I am trying to download some data from a website using Python. If you simply copy and paste the url, it shows nothing unless you fill in the login information. I have the login name and password, however how should I include these in Python?



My current code is:



import urllib, urllib2, cookielib

username = my_user_name
password = my_pwd

link = 'www.google.com' # just for instance
cj = cookielib.CookieJar()
opener = urllib2.build_opener(urllib2.HTTPCookieProcessor(cj))
login_data = urllib.urlencode({'username' : username, 'j_password' : password})

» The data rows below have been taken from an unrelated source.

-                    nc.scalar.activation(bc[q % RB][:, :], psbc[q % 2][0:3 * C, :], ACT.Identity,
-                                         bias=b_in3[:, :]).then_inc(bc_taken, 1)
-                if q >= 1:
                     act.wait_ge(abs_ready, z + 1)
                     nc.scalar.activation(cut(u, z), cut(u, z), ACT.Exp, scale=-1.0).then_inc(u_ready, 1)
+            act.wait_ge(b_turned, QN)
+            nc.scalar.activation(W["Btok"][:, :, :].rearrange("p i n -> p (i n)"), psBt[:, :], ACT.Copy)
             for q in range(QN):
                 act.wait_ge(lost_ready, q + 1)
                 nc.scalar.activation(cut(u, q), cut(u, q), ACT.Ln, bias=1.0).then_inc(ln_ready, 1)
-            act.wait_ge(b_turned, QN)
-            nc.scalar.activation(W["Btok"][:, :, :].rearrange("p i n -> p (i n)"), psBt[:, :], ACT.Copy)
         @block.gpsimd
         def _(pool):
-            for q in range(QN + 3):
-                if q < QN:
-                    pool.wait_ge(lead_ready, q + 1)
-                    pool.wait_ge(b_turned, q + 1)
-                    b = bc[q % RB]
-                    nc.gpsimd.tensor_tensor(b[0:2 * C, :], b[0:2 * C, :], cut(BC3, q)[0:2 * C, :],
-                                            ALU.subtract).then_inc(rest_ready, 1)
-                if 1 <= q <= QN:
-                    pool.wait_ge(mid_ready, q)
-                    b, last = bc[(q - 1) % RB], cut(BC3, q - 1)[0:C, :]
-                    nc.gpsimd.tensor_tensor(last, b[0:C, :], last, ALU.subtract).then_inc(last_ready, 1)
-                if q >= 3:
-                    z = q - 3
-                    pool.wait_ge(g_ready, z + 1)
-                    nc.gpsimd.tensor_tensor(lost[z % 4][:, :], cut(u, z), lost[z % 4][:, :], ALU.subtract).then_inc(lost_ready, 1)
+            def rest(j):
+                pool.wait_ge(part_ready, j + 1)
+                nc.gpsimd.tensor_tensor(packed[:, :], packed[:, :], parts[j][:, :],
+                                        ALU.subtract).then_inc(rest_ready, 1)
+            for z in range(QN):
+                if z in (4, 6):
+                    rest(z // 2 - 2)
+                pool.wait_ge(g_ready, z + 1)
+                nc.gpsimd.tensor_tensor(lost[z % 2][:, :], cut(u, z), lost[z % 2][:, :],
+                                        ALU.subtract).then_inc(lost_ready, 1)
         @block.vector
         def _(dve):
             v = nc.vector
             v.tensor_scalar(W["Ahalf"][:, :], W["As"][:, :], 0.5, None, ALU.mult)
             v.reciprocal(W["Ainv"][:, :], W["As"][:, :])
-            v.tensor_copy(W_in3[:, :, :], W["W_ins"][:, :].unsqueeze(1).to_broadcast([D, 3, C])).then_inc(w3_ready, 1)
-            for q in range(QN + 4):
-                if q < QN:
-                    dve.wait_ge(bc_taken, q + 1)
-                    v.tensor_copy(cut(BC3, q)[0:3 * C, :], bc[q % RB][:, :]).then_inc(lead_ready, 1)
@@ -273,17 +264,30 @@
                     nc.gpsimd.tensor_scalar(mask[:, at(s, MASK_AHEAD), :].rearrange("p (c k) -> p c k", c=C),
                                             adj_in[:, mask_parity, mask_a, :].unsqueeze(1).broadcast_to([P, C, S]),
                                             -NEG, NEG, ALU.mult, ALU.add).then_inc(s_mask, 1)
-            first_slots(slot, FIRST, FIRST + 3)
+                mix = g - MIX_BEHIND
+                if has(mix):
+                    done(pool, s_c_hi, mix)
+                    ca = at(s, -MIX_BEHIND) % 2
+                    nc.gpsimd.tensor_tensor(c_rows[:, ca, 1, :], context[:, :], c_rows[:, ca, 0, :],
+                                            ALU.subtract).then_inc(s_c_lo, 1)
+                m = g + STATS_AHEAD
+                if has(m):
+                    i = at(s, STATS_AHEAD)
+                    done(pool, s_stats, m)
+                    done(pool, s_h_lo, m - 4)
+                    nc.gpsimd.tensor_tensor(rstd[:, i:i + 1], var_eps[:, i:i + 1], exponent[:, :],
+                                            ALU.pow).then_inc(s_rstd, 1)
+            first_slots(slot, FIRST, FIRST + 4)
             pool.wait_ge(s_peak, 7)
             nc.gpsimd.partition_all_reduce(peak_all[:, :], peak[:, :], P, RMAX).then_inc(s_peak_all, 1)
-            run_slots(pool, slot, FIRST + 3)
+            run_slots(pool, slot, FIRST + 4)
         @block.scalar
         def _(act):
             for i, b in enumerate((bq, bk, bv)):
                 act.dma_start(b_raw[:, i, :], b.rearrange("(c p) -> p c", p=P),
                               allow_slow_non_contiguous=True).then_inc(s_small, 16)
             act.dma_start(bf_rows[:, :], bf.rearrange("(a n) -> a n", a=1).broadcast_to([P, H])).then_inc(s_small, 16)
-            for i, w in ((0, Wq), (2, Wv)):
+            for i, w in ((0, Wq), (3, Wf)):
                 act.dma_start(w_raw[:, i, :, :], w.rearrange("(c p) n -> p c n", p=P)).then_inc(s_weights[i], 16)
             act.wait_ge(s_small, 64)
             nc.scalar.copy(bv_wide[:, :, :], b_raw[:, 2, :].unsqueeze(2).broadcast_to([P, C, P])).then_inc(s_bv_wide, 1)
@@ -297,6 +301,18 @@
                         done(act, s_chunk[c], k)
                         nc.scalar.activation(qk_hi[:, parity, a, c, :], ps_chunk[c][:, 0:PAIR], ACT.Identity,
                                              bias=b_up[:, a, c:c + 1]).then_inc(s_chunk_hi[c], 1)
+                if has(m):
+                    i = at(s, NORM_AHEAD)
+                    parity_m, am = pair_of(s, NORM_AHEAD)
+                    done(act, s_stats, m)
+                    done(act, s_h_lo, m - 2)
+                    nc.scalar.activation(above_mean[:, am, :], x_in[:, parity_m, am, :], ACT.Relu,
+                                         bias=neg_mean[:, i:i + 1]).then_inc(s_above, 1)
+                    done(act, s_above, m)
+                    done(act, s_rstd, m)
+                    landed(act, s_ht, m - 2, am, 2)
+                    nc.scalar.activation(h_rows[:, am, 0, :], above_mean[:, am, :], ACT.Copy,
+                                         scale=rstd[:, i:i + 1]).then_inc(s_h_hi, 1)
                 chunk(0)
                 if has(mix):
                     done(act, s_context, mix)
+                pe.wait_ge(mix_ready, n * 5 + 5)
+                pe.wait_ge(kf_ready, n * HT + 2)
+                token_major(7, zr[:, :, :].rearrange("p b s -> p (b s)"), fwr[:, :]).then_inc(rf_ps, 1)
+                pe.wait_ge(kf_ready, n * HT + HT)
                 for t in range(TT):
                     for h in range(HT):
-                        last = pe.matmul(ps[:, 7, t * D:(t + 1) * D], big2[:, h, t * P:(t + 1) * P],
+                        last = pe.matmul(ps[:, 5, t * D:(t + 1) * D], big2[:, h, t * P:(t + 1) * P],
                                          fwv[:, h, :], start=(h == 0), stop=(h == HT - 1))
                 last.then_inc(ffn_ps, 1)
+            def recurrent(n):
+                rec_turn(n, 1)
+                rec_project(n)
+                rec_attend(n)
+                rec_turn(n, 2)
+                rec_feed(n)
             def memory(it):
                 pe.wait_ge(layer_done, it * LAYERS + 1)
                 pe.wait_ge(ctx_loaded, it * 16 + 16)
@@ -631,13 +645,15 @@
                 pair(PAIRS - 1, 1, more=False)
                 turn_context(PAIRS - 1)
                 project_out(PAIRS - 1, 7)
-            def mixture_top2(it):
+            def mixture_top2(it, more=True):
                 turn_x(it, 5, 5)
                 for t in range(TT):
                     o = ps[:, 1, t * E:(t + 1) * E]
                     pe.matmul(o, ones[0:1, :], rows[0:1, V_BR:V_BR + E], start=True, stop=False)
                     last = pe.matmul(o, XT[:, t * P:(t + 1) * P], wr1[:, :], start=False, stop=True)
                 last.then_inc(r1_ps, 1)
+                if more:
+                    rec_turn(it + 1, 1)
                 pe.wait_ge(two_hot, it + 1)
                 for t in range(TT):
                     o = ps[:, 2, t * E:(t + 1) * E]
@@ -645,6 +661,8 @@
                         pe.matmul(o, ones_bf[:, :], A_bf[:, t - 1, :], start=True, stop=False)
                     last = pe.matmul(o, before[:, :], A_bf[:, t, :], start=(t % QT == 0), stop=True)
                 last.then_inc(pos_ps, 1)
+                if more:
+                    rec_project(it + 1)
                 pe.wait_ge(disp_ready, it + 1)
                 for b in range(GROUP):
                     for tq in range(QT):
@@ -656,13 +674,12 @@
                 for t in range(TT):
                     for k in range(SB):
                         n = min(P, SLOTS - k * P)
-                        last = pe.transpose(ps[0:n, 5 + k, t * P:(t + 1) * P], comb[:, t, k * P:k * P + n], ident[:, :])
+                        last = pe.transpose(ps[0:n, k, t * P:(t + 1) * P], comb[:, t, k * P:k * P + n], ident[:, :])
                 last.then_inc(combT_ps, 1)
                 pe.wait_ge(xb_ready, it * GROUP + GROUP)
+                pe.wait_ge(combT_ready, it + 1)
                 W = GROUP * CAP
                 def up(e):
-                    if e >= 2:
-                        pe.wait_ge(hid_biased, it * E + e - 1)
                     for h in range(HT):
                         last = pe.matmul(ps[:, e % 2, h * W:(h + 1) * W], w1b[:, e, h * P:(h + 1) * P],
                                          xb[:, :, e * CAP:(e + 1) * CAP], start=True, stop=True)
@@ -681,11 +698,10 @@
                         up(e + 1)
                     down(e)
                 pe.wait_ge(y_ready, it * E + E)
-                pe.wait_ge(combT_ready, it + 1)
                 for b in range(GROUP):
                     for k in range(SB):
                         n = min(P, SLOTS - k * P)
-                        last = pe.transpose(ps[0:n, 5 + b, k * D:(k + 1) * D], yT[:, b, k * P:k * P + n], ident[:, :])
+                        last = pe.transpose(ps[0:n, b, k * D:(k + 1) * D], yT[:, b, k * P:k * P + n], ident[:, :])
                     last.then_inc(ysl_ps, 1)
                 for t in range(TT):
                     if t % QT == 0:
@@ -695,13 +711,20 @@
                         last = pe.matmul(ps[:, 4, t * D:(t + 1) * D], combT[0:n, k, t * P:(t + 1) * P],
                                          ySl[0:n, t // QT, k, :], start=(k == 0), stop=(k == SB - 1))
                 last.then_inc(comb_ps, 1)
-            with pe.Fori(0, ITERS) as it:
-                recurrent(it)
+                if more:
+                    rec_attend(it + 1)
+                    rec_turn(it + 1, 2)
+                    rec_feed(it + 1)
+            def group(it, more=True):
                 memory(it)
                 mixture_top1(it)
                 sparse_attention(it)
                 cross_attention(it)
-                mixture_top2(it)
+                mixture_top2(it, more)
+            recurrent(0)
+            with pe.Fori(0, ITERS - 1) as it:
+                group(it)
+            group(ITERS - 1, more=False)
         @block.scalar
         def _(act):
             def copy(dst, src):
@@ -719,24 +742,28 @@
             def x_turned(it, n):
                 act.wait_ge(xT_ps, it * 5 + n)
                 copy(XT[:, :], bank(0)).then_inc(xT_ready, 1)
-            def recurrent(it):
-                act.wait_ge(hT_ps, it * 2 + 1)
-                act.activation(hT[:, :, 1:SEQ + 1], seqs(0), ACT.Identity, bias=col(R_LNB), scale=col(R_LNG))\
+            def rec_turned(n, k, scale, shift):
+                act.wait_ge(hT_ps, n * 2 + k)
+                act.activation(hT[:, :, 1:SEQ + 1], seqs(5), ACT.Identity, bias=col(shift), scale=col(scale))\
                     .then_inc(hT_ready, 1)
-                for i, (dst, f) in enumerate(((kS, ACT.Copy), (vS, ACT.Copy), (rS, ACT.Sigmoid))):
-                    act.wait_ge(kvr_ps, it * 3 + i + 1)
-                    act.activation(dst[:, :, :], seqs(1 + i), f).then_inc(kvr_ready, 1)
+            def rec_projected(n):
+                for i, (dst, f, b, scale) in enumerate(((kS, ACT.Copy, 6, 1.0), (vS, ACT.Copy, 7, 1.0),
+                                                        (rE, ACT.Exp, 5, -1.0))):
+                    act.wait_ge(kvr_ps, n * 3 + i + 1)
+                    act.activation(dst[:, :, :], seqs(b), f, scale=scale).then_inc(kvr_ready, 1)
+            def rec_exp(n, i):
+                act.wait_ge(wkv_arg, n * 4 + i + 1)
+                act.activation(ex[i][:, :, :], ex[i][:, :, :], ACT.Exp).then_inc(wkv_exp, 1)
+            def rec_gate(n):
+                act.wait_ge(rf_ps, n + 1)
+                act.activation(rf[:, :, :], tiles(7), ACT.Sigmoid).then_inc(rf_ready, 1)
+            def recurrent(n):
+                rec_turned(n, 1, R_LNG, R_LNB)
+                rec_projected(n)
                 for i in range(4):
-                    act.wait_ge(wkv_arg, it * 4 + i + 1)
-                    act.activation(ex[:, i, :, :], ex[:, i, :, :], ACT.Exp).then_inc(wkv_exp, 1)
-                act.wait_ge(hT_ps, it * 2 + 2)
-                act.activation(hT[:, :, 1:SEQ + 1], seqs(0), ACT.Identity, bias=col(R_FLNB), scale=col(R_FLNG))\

opener.open(link, login_data)
resp = opener.open(link,login_data)
print resp.read()


There is no error pops out, however resp.read() is a bunch of CSS and it only has the messages like "you have to login before reading news here."



So how can I retrieve the page that after logging in?



Just noticed that the website requires 3 entries:



Company: 

Username:

Password:


I have all of them but how can I put all three in the login variable?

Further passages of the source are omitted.